It took the two Russian emigres a couple years to realize they were on to a real business. They happened to catch the popularity wave of natural, organic products at its beginning and placidly rode it to success.

Today, Leo, 50 and Vladimir, 46, own Levlad Laboratories, a Chatsworth firm that produces cosmetics under three brand names: Nature’s Gate, Petal Fresh and Aloegen. They still sell Rainwater shampoo, though, of course, it isn’t made from rainwater anymore; they use distilled water now.

In the $15-billion-a-year U.S. cosmetics industry, which is dominated by Revlon, Estee Lauder and L’Oreal, there is also a “so-called natural cosmetics business that represents a tiny share of that market, less than 2%,” said Suzanne Grayson, a cosmetics consultant in Santa Barbara.

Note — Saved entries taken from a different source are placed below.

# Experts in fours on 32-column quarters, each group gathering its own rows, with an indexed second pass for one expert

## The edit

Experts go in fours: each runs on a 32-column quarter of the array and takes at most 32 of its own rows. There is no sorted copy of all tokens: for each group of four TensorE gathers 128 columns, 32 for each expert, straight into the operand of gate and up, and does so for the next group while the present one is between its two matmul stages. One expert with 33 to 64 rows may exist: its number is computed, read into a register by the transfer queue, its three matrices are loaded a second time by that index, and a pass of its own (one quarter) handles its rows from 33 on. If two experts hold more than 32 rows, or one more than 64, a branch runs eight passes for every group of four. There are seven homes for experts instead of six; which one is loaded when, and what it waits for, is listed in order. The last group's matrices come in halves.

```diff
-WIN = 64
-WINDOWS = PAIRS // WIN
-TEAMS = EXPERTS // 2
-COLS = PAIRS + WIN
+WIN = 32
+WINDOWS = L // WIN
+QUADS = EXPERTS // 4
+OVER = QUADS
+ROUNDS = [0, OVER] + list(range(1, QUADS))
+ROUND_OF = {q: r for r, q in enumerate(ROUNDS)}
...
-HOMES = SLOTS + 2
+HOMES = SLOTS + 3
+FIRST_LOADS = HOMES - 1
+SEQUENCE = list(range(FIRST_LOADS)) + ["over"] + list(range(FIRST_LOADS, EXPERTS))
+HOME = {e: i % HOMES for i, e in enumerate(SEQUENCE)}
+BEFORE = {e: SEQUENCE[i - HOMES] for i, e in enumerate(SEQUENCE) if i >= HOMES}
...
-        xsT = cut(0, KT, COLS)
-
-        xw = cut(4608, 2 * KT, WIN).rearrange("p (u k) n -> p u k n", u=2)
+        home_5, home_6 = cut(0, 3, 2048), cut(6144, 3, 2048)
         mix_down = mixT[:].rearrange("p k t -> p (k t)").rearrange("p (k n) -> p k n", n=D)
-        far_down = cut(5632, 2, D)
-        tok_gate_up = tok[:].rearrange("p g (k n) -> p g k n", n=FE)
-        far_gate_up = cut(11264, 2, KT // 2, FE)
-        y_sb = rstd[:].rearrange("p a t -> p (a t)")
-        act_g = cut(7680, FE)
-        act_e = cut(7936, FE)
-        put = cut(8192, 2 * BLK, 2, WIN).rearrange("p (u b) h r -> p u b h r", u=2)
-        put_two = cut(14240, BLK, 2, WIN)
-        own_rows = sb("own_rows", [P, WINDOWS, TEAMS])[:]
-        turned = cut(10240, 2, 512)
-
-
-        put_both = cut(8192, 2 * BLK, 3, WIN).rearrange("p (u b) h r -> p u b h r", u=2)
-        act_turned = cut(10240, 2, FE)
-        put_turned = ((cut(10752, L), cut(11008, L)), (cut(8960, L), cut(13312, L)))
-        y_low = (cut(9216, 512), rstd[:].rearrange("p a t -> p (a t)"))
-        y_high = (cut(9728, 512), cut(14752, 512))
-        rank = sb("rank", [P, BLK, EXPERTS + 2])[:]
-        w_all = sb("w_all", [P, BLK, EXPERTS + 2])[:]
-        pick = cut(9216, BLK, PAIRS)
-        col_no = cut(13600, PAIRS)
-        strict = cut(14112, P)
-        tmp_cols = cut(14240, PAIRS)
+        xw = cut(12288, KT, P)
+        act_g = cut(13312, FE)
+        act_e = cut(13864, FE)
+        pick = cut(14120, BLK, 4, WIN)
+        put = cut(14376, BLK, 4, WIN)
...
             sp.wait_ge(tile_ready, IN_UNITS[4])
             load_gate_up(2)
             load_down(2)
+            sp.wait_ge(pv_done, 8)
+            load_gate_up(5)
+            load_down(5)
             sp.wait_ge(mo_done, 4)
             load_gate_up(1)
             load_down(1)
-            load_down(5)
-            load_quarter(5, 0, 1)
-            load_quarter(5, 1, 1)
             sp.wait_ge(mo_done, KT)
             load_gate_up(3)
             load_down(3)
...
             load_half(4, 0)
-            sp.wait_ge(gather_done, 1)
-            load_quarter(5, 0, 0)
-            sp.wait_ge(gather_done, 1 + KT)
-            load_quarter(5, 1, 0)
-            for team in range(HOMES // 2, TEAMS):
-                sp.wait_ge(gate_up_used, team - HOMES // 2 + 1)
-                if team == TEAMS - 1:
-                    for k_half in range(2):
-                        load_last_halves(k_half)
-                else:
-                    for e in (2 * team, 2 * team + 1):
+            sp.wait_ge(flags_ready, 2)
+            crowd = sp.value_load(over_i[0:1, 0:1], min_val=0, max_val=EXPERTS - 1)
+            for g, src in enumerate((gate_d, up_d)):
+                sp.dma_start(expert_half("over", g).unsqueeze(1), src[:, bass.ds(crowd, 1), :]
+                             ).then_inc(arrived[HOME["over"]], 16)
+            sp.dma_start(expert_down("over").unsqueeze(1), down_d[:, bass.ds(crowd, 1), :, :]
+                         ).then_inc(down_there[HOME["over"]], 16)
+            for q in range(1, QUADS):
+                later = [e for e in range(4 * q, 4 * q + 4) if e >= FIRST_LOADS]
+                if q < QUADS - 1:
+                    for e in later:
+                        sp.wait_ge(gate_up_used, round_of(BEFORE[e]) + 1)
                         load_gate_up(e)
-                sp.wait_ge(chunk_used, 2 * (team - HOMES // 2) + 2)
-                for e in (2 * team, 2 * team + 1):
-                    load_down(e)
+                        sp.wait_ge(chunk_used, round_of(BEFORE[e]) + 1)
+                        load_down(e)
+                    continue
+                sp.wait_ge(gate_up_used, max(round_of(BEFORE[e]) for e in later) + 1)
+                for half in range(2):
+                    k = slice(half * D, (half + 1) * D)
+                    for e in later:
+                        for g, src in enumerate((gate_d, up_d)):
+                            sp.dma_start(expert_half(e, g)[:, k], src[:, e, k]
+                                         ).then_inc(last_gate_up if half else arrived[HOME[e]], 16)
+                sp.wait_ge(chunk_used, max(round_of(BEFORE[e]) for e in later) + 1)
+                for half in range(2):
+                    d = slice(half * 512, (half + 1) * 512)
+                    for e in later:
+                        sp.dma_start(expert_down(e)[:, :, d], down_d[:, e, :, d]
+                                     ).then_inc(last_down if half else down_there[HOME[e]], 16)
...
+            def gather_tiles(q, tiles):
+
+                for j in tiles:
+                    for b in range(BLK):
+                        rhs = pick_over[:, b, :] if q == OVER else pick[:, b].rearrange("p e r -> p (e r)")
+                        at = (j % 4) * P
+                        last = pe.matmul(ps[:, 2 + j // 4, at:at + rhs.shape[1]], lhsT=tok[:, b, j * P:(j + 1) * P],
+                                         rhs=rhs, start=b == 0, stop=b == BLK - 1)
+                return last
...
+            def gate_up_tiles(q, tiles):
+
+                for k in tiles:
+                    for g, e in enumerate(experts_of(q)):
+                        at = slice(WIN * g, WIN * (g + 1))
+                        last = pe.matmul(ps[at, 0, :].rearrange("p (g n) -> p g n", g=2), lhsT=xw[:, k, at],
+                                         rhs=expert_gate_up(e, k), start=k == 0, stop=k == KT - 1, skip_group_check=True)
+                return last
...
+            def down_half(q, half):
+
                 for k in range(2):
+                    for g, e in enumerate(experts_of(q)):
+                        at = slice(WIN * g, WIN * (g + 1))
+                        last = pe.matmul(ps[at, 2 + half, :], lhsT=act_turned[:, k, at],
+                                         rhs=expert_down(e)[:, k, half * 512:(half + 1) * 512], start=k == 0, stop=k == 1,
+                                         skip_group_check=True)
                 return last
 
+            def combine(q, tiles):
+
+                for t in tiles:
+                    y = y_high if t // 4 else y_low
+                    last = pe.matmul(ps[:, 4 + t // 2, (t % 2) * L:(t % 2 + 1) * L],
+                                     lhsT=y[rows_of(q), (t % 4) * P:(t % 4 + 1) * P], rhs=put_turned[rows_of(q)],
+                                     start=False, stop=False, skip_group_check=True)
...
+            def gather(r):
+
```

But within this modest $300-million natural cosmetics niche, which caters to health-food stores, Levlad is one of the top half a dozen firms, said Rebecca James, a Los Angeles cosmetic industry consultant: “They are definitely one of the best and they are trendsetters too because they use up-to-date chemical information and good herbal ingredients.”

Leo, who is Levlad’s president, said their company now has 120 employees and last year its sales topped $10 million. Vladimir, Levlad’s vice president, is in charge of concocting their products.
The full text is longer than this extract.